[EXTRACTED RECORDS]

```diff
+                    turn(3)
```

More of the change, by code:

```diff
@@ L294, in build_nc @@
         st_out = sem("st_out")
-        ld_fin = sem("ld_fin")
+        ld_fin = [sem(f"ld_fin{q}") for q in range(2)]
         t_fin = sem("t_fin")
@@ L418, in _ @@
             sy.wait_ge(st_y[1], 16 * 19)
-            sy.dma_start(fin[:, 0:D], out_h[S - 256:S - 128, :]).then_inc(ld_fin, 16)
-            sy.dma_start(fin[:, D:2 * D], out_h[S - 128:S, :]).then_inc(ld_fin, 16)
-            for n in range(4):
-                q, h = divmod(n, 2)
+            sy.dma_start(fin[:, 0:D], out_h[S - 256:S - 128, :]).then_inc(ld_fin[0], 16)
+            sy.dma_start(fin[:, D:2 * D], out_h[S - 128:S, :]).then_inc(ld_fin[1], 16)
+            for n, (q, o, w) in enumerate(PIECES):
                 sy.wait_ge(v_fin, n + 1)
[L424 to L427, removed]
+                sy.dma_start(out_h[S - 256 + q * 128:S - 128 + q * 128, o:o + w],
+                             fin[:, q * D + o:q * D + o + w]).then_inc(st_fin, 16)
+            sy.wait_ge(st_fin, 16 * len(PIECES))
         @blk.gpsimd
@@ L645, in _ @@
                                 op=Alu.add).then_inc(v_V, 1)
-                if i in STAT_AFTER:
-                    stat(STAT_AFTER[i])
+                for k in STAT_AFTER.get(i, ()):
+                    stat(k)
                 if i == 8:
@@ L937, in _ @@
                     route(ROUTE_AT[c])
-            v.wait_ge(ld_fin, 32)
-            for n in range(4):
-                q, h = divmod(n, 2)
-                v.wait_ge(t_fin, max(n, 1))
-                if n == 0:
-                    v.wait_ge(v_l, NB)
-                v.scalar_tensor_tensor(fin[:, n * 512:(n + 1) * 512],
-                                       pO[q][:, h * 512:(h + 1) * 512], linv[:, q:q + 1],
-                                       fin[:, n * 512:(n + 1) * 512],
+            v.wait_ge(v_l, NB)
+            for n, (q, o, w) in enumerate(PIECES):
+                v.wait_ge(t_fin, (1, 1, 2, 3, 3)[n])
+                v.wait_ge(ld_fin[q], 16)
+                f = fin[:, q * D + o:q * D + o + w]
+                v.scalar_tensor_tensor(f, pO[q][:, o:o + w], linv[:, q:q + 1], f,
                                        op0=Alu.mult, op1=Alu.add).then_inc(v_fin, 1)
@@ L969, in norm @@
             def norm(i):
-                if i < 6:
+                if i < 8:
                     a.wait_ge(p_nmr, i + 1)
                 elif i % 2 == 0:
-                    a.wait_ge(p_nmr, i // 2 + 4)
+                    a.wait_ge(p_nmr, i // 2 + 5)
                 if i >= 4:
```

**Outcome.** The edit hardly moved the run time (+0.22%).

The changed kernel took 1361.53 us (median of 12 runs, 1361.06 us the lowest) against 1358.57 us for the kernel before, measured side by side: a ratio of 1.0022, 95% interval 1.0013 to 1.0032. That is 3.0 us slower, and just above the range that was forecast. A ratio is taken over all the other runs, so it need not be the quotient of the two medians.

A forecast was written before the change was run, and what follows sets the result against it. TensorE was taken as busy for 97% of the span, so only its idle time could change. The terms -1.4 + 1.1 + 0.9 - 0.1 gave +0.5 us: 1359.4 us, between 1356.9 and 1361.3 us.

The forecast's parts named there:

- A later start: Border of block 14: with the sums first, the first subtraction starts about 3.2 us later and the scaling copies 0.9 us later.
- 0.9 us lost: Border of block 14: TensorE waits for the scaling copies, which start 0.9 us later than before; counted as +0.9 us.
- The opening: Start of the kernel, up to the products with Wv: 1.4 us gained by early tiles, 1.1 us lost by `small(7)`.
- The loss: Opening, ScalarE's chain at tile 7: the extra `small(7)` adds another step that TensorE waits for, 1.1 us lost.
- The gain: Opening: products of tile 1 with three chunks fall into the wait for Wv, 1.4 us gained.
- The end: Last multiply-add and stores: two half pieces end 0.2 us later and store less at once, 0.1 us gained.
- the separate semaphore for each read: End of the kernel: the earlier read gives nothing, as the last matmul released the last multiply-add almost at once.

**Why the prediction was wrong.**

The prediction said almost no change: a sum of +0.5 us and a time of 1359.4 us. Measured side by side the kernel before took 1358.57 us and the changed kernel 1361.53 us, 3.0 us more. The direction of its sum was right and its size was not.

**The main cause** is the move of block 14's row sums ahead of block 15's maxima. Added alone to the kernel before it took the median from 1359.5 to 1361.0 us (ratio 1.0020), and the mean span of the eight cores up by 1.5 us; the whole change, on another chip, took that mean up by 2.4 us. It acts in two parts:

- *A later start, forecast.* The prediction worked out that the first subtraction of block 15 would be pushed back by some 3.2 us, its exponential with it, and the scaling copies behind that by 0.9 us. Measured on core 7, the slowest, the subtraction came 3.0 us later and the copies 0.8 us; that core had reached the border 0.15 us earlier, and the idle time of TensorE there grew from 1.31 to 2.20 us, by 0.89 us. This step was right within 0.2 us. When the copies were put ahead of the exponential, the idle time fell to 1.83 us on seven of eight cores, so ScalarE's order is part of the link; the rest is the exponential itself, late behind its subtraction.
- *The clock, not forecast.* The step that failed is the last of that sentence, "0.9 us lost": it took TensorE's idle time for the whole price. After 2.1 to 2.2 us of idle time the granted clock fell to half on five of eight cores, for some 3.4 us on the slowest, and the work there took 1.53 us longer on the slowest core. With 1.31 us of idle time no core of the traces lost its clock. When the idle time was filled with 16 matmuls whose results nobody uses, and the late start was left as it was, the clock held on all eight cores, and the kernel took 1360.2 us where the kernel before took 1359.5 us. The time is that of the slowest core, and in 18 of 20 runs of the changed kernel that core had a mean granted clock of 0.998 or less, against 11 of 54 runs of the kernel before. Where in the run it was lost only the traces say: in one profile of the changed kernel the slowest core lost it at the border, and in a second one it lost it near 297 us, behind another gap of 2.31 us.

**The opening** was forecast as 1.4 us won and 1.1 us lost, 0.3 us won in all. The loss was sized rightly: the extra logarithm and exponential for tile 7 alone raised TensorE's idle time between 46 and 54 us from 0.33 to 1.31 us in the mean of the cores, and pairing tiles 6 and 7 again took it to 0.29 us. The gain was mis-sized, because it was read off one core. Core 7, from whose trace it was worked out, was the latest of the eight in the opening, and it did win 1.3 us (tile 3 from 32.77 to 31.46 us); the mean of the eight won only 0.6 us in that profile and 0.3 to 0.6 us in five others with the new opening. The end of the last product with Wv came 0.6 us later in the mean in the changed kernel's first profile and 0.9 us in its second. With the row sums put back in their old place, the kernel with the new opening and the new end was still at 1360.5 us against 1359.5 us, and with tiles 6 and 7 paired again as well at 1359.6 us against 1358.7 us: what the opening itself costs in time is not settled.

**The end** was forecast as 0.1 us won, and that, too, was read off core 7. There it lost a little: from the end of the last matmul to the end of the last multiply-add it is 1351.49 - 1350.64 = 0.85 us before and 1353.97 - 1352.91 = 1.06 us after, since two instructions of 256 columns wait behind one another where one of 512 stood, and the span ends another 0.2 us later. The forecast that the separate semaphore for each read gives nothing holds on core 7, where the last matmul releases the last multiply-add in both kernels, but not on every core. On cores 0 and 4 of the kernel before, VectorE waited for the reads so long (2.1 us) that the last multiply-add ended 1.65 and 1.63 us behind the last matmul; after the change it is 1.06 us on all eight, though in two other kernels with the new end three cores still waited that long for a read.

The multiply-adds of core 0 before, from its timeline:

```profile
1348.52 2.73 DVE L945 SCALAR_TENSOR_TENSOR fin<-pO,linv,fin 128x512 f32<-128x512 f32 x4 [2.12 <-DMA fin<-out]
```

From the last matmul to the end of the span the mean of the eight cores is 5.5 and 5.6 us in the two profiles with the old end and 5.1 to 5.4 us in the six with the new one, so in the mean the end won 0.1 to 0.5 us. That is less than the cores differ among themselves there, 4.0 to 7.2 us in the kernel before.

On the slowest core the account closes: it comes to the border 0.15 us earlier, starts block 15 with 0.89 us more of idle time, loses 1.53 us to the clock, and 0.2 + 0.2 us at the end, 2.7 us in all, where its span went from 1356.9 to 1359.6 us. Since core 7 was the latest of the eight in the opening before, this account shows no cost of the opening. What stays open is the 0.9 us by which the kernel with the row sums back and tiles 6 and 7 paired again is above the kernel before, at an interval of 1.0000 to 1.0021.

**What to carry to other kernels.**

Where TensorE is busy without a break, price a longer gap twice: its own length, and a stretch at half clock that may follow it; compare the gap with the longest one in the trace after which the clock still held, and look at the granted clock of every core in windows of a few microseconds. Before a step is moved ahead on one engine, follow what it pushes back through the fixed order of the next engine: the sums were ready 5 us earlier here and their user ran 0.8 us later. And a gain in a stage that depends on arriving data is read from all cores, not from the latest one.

[/EXTRACTED RECORDS]

--- ACTIVITY ---
Check every line above for the string "than" and copy those that have it.

--- SOLUTION TO THE EXERCISE ---
- 0.9 us lost: Border of block 14: TensorE waits for the scaling copies, which start 0.9 us later than before; counted as +0.9 us.
From the last matmul to the end of the span the mean of the eight cores is 5.5 and 5.6 us in the two profiles with the old end and 5.1 to 5.4 us in the six with the new one, so in the mean the end won 0.1 to 0.5 us. That is less than the cores differ among themselves there, 4.0 to 7.2 us in the kernel before.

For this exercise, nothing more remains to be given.